Passé inaperçu en comparaison du fracas qui avait accompagné la parution des Bienveillantes, Le Sec et l’humide (2008) en est pourtant, plus qu’une prolongation, une amorce théorique. Malgré ses nombreux défauts – thèse parfois confuse, sous exploitée, aux allures de commentaire composé –, ce texte d’à peine plus de cent pages vaut autant pour son analyse du fascisme que pour la riche iconographie qui le complète.
Reprenant les conclusions de Klaus Theweilt dans Männerphantasien (1977), notamment son utilisation de la psychanalyse de l’enfance et de la psychose pour expliquer la flamme intérieure dévorante qui mène au fascisme, Jonathan Littell dissèque le « Moi-carapace » du fasciste, à travers La Campagne de Russie (1949) de Léon Degrelle. Fondateur du mouvement nationaliste wallon Rex, lieutenant-colonel et commandant de la 28e division SS Wallonie, Degrelle aura tout le temps de construire sa légende après-guerre puisqu’il vivra sereinement sa retraite de l’armée au bord de la Méditerranée, jusqu’à sa mort en 1994. En mai 1945, son avion s’écrase au large de San Sebastian, dans une Espagne gouvernée par Franco.
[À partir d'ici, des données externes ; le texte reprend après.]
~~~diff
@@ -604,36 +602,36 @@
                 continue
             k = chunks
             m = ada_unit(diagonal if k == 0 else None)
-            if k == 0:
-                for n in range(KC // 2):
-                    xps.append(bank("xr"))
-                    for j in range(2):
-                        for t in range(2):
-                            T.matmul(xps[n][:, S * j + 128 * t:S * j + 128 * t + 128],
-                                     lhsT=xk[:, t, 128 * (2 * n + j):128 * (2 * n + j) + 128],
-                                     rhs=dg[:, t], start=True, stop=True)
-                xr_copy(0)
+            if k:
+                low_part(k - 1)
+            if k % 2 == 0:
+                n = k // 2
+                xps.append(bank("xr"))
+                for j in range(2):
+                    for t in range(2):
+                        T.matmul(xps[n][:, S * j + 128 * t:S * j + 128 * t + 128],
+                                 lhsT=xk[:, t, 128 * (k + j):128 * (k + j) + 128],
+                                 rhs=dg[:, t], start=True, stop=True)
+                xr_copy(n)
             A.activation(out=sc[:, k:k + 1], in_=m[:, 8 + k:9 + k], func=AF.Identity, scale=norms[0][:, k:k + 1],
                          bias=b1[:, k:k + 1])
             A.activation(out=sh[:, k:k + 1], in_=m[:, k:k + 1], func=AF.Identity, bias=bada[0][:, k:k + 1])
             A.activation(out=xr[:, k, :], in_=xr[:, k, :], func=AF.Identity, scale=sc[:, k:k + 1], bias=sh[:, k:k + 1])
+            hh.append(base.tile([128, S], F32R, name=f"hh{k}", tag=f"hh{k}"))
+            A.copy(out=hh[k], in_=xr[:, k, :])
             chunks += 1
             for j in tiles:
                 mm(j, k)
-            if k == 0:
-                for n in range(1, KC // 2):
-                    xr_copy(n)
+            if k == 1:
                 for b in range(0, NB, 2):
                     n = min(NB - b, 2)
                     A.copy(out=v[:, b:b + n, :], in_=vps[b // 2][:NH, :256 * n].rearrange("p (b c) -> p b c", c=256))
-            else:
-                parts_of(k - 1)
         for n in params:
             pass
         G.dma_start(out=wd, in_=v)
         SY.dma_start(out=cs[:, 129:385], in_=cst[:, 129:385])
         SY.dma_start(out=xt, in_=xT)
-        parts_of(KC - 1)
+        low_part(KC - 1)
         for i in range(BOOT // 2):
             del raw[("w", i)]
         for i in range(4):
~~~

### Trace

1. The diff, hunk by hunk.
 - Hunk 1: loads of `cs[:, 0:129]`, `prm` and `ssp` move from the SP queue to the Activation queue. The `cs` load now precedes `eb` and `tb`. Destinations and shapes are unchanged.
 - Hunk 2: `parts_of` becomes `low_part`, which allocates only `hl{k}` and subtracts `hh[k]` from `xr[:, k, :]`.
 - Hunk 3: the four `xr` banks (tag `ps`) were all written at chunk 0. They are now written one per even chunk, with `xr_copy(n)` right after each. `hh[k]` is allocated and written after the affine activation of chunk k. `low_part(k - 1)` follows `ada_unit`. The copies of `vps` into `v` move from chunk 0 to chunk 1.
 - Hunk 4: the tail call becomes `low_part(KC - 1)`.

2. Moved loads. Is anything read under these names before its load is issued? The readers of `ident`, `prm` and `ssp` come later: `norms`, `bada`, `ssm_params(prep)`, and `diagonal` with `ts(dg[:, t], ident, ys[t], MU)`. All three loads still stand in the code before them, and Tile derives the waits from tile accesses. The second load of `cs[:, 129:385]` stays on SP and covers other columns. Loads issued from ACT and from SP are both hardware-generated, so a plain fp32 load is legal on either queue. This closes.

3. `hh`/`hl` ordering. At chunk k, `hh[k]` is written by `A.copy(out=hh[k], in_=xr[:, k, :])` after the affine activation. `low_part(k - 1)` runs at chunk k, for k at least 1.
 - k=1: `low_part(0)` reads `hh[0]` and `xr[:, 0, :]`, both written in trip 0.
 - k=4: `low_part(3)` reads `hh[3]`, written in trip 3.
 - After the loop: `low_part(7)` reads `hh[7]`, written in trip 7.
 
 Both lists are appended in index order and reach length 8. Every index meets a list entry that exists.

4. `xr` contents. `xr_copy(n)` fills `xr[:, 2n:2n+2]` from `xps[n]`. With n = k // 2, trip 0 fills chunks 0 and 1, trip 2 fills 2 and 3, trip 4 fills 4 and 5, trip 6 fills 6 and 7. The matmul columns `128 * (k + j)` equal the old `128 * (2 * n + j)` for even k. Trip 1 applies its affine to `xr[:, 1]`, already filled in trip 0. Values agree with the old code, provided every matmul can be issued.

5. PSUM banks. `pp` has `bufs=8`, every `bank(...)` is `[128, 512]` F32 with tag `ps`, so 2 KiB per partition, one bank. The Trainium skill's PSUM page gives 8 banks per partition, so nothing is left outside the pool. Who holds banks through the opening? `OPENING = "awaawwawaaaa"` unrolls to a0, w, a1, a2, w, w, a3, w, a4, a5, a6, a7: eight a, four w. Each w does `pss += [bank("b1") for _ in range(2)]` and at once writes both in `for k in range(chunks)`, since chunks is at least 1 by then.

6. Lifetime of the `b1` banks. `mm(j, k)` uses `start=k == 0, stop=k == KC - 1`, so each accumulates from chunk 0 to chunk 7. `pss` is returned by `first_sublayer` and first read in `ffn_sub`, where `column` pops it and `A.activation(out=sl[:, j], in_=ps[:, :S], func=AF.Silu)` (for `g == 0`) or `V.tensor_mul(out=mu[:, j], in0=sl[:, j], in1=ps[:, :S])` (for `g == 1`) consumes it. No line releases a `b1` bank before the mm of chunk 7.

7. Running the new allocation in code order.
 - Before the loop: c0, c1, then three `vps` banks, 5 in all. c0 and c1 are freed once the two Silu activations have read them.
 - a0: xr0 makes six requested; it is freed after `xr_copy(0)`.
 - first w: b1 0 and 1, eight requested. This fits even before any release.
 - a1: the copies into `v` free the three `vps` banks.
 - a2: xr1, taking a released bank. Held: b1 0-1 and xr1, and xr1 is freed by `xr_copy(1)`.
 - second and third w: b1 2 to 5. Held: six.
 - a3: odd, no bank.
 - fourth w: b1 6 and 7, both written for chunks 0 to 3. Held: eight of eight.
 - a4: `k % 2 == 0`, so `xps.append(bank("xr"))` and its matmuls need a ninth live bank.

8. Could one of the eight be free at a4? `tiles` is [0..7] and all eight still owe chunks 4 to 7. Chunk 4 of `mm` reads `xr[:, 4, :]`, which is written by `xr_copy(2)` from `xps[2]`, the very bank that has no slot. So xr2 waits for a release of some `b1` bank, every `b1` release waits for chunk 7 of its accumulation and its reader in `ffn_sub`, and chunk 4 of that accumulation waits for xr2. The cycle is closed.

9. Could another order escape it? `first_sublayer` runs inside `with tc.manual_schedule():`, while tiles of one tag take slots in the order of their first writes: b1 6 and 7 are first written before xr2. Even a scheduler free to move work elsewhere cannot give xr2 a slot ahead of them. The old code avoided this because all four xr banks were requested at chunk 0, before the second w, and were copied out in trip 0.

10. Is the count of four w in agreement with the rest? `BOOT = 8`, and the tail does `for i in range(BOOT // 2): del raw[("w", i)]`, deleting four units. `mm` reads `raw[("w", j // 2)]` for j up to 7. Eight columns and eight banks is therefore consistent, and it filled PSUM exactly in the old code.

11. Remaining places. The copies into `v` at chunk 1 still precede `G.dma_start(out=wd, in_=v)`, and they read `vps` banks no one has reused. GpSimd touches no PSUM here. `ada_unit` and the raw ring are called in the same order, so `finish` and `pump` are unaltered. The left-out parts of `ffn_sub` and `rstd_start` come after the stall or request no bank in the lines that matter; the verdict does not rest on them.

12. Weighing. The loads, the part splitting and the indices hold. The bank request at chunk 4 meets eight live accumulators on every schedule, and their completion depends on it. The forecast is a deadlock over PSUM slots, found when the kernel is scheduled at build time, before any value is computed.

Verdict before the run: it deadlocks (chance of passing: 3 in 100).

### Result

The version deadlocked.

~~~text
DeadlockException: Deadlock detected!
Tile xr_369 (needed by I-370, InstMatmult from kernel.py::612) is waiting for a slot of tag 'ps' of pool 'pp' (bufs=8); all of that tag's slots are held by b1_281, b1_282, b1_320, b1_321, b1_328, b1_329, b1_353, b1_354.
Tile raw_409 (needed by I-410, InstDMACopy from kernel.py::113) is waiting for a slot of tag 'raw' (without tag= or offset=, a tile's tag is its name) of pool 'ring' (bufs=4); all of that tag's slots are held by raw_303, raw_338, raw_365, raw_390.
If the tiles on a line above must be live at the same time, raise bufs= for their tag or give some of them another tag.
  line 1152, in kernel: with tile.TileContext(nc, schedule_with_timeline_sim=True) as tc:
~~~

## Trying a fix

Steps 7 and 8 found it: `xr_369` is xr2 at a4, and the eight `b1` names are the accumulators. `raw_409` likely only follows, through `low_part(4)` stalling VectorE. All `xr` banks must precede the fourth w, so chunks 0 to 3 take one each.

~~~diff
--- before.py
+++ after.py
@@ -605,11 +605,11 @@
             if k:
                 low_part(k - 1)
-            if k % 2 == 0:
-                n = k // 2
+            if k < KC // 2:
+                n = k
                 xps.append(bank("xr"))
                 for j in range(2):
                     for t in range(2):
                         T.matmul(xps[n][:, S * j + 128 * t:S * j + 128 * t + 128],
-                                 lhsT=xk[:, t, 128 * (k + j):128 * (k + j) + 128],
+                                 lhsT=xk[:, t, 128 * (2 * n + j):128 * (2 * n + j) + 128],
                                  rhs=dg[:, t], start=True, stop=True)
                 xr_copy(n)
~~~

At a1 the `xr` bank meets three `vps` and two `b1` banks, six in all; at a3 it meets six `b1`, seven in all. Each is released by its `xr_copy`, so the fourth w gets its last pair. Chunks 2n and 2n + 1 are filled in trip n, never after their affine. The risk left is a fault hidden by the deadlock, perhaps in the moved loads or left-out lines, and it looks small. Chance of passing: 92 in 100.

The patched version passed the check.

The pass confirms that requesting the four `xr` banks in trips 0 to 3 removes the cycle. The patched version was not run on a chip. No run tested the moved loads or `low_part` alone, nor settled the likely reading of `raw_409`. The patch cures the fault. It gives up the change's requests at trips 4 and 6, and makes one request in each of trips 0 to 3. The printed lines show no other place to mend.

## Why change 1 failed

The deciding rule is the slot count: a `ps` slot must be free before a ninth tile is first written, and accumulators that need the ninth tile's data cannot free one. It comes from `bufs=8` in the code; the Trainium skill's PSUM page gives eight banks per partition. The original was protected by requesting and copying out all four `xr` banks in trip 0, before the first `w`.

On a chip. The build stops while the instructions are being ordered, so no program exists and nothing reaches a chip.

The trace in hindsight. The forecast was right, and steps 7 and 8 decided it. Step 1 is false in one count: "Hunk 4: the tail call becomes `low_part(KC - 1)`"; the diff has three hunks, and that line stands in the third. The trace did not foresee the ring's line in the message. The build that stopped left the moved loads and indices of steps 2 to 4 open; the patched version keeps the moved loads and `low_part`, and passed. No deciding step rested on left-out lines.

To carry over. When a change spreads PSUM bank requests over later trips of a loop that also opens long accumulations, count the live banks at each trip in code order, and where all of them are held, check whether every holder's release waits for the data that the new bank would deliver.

A peine remis de ses blessures, encore alité, il se met au travail.
A travers des extraits commentés, Littell se plaît à étudier la prose pompeuse et virile de cet homme obsédé par la défense d’un national-socialisme vaincu depuis peu. Car bien au-delà de la défaite militaire, c’est sa propre dissolution psychique que craint le fasciste, et l’objet de cette Campagne de Russie se mesure à l’aune du lexique employé, opposant sans cesse le Russe barbare (« Rouge », « Soviet », « bolcheviste », etc.) à l’élégant et fragile national-socialiste. L’écriture de Degrelle agit sur son esprit comme le ferait un système immunitaire sur un corps, éliminant les virus, parasites et bactéries pour assurer la survie d’un organisme « sain » – ce que Theweilt appelle la « maintenance du Moi ». D’où l’absolue nécessité de coucher rapidement sur le papier son combat sur le front de l’est, de l’exalter pour mieux (se) (con)vaincre.
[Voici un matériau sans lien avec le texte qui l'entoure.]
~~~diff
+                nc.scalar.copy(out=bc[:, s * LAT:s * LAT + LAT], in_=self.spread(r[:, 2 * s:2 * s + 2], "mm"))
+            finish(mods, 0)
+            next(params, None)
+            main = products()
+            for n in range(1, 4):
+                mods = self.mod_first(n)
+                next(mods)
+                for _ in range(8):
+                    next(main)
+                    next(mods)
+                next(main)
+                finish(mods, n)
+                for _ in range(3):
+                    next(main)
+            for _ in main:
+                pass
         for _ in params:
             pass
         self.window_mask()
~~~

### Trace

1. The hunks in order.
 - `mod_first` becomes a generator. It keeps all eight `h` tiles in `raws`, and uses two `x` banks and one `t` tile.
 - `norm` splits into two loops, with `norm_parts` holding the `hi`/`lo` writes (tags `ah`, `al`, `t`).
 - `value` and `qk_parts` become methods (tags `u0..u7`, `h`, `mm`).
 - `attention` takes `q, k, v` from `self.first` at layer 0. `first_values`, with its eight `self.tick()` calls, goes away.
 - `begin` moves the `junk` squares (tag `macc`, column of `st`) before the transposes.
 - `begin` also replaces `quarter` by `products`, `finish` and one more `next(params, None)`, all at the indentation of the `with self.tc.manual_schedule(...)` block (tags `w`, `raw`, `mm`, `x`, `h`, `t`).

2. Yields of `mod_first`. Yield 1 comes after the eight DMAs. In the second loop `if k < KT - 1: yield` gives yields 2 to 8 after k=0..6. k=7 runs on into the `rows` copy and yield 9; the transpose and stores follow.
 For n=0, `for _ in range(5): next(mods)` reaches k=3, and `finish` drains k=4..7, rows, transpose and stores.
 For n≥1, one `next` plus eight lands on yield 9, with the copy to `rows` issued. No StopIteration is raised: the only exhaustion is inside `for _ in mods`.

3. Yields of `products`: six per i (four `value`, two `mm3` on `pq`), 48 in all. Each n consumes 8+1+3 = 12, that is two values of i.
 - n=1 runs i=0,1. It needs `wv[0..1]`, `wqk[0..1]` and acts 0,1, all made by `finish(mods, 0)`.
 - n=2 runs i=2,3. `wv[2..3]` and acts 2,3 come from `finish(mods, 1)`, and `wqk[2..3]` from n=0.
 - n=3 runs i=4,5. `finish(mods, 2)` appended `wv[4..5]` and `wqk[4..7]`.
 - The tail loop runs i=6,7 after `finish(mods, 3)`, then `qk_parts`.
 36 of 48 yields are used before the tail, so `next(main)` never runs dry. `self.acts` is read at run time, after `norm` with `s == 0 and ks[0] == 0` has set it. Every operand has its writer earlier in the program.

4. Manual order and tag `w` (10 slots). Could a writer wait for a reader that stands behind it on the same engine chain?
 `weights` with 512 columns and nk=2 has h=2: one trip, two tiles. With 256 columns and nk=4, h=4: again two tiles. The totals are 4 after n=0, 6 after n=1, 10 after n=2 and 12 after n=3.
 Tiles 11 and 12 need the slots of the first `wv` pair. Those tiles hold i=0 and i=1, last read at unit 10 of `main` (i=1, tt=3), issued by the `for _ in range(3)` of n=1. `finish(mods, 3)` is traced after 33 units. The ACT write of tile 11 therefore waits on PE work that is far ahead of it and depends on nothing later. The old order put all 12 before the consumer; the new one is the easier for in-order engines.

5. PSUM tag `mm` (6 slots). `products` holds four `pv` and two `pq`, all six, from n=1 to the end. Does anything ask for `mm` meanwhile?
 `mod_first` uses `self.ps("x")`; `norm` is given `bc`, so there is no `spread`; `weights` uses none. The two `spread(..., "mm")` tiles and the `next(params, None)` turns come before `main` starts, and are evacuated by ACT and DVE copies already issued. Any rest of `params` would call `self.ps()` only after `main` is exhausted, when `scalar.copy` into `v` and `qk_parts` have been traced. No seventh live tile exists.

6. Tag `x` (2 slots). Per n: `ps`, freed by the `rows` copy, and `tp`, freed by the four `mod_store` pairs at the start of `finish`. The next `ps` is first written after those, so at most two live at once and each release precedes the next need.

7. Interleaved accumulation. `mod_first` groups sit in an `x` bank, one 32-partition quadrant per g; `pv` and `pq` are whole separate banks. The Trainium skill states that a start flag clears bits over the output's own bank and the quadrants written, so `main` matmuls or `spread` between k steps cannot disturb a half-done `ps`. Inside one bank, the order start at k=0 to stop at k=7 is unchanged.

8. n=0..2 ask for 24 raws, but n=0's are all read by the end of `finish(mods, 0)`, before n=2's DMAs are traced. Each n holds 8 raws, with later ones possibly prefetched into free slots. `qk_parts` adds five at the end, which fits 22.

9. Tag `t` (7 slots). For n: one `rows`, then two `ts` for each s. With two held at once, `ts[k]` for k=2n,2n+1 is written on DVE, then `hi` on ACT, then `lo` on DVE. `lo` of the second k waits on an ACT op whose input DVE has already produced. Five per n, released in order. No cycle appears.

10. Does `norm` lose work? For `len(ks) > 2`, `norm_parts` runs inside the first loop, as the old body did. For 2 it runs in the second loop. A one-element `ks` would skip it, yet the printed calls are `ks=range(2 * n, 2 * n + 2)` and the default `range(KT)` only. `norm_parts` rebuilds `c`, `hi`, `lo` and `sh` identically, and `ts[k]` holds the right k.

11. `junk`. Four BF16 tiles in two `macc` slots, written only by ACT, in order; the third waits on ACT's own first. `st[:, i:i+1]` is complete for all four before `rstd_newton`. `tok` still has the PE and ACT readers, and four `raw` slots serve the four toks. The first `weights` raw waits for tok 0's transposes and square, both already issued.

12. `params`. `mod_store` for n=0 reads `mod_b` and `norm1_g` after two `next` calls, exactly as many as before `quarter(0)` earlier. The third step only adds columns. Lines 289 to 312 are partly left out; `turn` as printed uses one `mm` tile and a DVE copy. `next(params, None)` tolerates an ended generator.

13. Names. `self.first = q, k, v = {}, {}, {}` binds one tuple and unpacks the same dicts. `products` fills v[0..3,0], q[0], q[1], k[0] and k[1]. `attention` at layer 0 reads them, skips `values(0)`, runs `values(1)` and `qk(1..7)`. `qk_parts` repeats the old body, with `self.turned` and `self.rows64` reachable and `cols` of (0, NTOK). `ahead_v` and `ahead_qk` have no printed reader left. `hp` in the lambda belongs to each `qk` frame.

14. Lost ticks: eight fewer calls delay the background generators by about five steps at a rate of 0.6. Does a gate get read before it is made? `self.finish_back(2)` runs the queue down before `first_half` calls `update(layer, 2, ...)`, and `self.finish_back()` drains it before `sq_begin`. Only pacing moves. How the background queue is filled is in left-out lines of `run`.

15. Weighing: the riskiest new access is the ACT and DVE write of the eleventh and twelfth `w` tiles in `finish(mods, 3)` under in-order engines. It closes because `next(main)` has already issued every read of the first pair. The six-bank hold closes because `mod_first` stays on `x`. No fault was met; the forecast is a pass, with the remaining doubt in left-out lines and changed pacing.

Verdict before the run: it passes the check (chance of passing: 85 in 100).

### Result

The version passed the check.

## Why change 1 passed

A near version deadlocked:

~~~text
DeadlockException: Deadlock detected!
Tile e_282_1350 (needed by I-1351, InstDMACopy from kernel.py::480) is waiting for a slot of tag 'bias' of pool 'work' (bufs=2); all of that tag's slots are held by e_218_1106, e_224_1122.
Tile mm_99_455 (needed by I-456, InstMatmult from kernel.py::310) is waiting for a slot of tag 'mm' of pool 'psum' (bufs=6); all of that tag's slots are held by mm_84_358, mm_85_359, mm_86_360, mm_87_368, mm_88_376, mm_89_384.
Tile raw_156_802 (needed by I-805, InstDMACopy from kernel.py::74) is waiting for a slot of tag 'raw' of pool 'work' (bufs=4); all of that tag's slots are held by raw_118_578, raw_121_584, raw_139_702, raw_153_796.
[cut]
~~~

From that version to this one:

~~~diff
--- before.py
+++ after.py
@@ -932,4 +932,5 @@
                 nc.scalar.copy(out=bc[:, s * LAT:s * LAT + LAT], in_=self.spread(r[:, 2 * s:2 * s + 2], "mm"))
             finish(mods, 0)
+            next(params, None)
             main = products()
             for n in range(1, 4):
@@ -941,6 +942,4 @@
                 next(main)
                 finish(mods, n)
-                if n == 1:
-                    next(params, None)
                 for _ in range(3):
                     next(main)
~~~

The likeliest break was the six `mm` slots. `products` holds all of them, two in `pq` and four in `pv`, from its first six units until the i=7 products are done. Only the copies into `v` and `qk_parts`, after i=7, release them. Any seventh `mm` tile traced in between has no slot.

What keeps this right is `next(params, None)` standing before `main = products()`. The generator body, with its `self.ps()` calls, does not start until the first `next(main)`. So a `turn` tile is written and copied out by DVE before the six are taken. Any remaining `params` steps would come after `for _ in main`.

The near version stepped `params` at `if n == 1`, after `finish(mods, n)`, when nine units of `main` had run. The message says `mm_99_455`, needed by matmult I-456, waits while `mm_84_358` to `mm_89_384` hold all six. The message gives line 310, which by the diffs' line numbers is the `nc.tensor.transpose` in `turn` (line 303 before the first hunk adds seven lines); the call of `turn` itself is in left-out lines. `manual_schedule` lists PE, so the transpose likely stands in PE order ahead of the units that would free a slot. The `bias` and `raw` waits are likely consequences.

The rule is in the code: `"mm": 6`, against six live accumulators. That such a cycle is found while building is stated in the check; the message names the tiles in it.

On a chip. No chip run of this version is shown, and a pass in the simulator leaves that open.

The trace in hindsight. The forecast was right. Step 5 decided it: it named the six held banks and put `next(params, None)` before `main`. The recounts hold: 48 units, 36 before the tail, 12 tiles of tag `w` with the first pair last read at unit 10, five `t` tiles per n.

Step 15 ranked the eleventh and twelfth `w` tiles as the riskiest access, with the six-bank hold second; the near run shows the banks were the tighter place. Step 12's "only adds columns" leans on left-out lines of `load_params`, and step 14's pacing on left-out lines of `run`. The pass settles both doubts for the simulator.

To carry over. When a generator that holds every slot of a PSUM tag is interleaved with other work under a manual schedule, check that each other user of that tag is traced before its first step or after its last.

Le talent de Littell s’emploie dès lors à vérifier la thèse de Theweilt dans les écrits de Degrelle, ce qui fonctionne malgré un procédé parfois rébarbatif. Si Le Sec et l’humide est maladroit dans sa construction, il parvient pourtant à captiver par sa forme plutôt audacieuse. Soit une étude de cas qui permet à son auteur d’attaquer de biais un pan du IIIe Reich, oscillant sans cesse entre biographie et essai, et évoquant immanquablement l’étude de Klemperer sur le langage du IIIe Reich ou Le Tunnel de Gass et son « fascisme du cœur ». Une nouvelle pierre à l’édifice pour tenter de comprendre ce qui agit dans l’inconscient de ces hommes. Car loin de la bureaucratie et de l’obéissance aveugle, « le fascisme est un mode de production de réalité […] pas une question de forme de gouvernement ou de forme d’économie, ou d’un système quel qu’il soit. » Combattre le fascisme, c’est d’abord lutter contre la malveillance de son cœur.
A lire : Jonathan Littell, Le Sec et l’humide, Gallimard, collection L’Arbalète, 2008.
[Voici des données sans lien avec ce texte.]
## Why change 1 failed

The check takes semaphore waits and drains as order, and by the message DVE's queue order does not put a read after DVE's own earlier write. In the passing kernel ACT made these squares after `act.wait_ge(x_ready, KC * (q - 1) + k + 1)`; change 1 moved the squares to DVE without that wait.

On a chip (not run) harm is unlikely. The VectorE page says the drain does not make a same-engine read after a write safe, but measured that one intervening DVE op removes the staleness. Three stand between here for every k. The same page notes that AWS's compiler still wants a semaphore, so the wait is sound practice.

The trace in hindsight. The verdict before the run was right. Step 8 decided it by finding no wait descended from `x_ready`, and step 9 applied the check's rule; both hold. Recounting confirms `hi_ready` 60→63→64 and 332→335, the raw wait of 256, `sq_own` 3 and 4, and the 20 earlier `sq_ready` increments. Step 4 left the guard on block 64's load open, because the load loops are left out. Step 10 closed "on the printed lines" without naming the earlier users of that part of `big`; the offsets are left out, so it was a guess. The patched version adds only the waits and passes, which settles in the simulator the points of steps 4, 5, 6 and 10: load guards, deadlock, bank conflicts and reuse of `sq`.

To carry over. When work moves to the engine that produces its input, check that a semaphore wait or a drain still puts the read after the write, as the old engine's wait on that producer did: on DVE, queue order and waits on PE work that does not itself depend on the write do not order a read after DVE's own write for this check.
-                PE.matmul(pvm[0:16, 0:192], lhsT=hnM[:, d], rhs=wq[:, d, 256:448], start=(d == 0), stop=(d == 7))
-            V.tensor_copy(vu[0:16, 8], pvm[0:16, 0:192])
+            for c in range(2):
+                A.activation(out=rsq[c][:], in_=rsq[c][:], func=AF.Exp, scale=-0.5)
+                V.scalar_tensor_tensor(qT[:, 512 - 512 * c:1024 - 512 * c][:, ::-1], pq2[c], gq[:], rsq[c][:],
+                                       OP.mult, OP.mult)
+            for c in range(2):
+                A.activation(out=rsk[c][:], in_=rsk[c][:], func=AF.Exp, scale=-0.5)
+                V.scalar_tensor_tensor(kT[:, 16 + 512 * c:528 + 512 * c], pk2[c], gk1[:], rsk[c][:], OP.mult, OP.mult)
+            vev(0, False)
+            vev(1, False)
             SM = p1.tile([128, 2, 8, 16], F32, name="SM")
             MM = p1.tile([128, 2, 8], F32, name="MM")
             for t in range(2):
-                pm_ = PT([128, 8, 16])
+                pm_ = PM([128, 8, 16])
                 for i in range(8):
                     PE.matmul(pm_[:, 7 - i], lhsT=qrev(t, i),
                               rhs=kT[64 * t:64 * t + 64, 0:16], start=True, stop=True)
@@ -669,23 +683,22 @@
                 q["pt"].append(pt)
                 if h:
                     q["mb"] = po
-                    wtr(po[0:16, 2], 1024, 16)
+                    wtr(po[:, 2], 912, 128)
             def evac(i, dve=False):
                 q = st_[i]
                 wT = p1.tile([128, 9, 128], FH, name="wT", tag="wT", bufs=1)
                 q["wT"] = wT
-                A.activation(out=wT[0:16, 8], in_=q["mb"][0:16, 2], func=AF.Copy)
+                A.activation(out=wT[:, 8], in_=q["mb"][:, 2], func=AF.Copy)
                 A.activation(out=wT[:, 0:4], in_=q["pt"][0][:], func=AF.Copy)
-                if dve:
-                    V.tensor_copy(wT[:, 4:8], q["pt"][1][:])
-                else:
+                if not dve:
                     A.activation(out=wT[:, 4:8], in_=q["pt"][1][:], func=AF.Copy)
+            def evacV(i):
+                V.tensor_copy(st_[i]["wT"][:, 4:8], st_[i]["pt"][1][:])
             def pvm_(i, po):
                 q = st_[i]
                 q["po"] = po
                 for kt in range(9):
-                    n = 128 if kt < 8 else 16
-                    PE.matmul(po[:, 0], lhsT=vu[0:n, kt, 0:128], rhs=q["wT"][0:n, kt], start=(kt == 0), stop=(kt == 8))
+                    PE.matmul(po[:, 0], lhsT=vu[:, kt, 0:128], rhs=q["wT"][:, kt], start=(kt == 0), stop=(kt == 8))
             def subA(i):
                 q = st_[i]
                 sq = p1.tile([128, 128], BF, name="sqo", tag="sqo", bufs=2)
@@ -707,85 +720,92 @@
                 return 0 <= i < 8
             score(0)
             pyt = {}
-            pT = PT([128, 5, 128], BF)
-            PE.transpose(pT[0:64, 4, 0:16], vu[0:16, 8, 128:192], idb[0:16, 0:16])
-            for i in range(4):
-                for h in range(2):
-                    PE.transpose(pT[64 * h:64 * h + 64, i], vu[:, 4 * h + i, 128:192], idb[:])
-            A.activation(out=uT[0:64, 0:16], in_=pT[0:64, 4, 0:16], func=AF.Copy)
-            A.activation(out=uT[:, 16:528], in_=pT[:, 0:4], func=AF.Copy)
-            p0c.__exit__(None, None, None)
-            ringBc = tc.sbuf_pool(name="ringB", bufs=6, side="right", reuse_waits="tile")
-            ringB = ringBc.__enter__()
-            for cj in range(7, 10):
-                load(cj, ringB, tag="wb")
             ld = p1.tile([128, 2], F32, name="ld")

Klaus Theweilt, Männerphantasien, Stroemfeld/Roter Stern, 1977. Pas encore traduit en français et disponible en anglais sous le titre Male Fantasies, University of Minnesota Press, 1987.
Victor Klemperer, LTI, la langue du IIIe Reich, Pocket, collection Agora, 2002.
William H. Gass, Le Tunnel, Le Cherche Midi, collection Lot 49, 2007.